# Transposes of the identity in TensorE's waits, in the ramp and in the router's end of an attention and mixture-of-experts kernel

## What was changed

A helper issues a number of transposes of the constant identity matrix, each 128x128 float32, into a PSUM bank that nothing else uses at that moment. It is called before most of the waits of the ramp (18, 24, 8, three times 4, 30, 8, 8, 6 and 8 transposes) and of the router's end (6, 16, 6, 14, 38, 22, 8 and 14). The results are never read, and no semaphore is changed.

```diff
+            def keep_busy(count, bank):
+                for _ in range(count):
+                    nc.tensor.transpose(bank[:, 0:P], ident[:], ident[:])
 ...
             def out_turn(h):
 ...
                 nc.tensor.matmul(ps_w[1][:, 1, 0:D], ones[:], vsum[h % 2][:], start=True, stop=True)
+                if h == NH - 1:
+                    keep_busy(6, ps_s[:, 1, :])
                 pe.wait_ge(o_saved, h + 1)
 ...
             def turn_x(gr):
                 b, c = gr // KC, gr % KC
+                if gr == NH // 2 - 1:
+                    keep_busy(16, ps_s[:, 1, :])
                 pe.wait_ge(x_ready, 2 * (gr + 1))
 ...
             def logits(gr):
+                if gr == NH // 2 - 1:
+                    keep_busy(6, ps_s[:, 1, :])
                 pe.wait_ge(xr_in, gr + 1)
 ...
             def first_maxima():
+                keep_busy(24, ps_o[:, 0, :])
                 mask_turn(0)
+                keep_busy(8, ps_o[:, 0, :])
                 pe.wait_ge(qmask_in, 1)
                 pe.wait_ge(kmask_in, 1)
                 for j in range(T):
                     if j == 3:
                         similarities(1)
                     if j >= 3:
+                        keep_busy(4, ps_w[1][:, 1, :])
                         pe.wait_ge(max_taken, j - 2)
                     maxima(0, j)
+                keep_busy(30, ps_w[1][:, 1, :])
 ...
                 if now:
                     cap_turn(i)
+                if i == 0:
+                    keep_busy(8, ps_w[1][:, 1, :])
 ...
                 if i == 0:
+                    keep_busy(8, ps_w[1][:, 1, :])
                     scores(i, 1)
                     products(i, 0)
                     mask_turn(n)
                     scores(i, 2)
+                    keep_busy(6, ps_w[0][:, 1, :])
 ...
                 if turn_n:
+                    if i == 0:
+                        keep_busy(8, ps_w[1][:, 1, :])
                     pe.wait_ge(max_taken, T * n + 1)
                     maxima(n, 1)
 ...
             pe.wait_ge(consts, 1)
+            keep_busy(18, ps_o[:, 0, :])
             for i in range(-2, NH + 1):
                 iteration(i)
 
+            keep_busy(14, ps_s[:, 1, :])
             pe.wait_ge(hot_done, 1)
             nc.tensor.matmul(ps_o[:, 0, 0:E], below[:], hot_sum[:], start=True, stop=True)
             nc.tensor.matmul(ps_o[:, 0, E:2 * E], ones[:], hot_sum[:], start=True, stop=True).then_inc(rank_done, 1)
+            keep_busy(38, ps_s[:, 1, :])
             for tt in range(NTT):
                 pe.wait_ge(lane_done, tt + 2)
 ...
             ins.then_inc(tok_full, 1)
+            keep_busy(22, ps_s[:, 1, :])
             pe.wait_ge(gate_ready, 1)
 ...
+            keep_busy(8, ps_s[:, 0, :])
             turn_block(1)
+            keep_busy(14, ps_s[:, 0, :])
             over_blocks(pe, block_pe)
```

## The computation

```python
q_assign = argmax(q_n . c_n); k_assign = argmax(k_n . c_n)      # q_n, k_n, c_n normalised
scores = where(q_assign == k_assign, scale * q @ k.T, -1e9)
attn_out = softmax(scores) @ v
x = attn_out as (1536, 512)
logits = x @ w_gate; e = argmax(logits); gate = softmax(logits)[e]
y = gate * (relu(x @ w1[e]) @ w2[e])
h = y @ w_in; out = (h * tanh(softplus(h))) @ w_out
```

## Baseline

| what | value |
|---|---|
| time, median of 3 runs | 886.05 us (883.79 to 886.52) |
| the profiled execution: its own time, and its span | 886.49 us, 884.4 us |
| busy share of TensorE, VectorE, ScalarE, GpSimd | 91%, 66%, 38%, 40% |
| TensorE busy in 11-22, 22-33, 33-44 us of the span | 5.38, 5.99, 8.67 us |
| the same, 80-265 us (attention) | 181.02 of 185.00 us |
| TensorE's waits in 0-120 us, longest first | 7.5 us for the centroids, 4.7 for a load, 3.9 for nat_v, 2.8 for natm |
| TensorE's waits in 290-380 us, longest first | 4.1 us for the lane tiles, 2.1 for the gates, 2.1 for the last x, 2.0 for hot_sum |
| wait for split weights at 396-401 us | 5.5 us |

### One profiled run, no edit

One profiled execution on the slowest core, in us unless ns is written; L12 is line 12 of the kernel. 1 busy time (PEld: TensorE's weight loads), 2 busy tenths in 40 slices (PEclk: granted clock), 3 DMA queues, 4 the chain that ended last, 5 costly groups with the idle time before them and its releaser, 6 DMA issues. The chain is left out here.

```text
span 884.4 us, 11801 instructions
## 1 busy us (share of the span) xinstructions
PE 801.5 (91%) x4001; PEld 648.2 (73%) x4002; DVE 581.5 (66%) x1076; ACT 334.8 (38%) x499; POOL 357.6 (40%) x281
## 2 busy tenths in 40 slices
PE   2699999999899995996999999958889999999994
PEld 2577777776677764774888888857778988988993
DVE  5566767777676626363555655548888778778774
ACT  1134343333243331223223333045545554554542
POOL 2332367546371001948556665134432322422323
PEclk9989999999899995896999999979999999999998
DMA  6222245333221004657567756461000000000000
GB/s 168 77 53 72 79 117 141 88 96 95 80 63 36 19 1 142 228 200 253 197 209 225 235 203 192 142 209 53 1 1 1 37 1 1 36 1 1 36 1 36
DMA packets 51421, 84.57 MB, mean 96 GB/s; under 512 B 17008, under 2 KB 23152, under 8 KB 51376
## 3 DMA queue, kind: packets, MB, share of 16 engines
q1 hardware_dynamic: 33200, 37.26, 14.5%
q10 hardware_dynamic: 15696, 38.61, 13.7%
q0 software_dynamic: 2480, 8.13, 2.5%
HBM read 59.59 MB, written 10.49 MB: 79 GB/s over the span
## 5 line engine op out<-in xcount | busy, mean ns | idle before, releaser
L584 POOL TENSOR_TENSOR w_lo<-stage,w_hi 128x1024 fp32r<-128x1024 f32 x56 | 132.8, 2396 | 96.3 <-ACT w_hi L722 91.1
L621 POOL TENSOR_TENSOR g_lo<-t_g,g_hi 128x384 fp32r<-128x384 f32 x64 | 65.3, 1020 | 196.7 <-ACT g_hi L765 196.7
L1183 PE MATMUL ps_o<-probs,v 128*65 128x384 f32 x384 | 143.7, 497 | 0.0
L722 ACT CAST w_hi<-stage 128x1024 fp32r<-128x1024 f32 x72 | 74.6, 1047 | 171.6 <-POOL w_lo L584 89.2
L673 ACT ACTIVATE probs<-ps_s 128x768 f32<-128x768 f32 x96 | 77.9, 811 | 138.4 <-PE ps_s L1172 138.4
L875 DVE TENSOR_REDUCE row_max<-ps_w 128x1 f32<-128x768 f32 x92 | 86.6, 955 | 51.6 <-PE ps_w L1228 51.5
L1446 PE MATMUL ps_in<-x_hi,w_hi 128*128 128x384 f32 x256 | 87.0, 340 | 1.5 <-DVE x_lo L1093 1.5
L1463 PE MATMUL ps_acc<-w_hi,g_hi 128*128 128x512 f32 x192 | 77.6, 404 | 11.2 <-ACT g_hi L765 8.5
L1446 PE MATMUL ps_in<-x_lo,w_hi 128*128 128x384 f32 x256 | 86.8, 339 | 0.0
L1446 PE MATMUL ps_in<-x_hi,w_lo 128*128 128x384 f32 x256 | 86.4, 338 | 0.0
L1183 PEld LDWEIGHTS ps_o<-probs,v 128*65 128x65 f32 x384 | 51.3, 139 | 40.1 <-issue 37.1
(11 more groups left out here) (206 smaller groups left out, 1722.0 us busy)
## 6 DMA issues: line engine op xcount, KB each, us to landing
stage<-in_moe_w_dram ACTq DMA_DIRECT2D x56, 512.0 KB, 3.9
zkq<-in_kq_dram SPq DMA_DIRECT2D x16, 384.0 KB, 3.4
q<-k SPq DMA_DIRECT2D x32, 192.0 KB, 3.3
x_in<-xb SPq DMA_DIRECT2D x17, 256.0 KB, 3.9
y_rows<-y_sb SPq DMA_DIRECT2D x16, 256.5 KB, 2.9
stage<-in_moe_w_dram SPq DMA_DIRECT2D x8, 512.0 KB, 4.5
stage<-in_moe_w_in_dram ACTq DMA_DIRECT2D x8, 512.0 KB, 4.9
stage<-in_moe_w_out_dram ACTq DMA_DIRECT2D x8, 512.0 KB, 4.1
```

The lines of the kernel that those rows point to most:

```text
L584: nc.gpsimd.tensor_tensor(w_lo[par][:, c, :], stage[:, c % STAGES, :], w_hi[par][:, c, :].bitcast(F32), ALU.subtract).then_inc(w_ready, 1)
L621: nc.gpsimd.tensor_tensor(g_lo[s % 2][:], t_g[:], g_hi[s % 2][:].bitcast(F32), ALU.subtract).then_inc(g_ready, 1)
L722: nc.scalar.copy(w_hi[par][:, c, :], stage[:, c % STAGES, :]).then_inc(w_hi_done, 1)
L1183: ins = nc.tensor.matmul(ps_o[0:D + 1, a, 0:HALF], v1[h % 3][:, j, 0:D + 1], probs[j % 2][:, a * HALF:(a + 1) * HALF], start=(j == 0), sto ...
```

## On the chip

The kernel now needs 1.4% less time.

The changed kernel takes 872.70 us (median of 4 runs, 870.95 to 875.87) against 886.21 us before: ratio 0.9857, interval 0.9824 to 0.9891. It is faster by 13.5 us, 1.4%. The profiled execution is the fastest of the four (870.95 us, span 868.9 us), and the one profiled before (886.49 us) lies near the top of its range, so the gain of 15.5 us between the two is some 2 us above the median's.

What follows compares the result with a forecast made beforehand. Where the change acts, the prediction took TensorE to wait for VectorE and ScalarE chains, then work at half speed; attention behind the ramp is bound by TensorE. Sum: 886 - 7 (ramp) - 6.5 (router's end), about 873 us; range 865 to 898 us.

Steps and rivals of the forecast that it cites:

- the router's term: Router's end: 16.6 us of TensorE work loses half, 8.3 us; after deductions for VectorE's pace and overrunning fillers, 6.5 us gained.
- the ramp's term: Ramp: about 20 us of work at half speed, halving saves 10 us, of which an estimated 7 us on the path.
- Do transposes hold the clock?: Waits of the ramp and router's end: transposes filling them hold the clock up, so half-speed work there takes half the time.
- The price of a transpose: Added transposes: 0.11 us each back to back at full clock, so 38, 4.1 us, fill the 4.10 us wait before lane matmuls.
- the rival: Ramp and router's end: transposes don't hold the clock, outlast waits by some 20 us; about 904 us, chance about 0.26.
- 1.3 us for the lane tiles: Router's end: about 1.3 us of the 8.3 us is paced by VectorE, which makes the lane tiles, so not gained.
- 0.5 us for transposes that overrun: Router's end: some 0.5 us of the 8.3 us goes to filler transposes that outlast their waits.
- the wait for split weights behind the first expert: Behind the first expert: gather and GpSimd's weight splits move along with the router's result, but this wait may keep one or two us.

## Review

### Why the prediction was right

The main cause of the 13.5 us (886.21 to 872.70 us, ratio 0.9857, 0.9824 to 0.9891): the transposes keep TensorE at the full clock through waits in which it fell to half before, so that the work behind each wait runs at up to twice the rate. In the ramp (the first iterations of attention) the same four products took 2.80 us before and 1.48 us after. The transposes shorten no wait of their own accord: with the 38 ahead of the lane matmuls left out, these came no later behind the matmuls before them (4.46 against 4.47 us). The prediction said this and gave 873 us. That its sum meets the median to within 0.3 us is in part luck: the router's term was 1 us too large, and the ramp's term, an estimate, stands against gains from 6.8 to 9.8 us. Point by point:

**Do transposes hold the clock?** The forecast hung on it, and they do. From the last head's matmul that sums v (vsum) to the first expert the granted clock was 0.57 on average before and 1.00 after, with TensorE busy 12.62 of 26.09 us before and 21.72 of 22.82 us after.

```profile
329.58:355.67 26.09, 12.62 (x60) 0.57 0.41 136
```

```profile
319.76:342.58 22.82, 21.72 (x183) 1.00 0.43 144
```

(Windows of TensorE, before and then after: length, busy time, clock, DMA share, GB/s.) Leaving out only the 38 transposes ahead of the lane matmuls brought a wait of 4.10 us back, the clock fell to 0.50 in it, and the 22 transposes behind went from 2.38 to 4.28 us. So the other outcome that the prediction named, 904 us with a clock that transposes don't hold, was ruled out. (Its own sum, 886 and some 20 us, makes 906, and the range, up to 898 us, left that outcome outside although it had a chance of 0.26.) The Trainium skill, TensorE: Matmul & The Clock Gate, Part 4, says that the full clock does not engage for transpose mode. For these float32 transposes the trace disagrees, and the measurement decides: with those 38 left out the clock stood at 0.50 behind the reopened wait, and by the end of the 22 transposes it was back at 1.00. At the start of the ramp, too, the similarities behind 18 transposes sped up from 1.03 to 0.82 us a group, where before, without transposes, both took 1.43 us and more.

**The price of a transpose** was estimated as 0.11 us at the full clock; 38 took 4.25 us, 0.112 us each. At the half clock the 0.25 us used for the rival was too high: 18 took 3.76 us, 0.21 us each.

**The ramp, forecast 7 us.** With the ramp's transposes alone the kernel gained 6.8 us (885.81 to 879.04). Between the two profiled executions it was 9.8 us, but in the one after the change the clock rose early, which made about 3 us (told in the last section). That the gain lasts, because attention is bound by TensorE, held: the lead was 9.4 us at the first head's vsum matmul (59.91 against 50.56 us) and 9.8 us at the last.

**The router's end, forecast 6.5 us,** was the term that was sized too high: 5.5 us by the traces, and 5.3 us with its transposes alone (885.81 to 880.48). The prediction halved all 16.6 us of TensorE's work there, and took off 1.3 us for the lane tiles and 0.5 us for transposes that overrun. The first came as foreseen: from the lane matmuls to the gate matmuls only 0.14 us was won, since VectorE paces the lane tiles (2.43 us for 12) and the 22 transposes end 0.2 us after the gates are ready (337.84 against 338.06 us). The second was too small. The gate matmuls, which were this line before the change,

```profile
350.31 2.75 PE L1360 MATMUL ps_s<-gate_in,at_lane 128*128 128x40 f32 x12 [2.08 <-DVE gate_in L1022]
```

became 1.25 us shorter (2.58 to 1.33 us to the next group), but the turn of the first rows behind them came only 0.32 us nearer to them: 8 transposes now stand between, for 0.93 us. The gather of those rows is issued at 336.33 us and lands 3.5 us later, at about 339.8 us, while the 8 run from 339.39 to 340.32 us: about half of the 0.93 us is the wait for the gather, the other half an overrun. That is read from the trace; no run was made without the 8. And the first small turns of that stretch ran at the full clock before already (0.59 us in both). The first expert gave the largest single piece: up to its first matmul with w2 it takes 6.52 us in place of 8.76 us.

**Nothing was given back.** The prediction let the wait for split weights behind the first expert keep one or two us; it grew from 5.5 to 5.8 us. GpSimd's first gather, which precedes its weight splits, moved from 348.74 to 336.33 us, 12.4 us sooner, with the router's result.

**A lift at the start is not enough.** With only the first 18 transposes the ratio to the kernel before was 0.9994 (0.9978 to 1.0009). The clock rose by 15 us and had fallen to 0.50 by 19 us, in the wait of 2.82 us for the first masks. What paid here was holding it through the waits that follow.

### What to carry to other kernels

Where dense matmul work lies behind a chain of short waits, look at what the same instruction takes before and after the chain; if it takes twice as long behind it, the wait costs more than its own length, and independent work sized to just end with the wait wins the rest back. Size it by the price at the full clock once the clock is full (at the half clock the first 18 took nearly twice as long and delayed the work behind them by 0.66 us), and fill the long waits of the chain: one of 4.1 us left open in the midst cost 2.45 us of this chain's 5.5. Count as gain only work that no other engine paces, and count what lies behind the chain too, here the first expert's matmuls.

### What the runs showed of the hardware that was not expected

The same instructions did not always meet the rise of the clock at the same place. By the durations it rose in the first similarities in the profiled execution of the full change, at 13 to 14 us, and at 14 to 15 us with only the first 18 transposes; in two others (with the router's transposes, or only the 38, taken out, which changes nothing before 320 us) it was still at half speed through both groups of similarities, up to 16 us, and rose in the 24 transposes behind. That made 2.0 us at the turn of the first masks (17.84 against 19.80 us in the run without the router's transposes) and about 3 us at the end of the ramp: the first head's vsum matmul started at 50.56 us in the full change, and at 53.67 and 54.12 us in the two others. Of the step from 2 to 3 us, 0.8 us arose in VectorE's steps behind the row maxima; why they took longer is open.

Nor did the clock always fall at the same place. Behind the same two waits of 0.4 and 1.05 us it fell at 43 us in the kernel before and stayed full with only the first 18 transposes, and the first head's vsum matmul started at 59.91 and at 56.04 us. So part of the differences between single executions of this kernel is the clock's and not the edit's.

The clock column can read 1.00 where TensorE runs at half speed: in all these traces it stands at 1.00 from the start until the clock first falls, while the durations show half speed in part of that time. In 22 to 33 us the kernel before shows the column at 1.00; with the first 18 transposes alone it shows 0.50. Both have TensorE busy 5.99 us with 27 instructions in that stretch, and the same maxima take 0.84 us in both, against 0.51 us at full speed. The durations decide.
--*--
— WHAT THE TASK REQUIRES —
Search the records for the string "outlast" and, wherever a line contains it, please copy that line.

— SOLUTION FOR THIS PROBLEM —
- the rival: Ramp and router's end: transposes don't hold the clock, outlast waits by some 20 us; about 904 us, chance about 0.26.
- 0.5 us for transposes that overrun: Router's end: some 0.5 us of the 8.3 us goes to filler transposes that outlast their waits.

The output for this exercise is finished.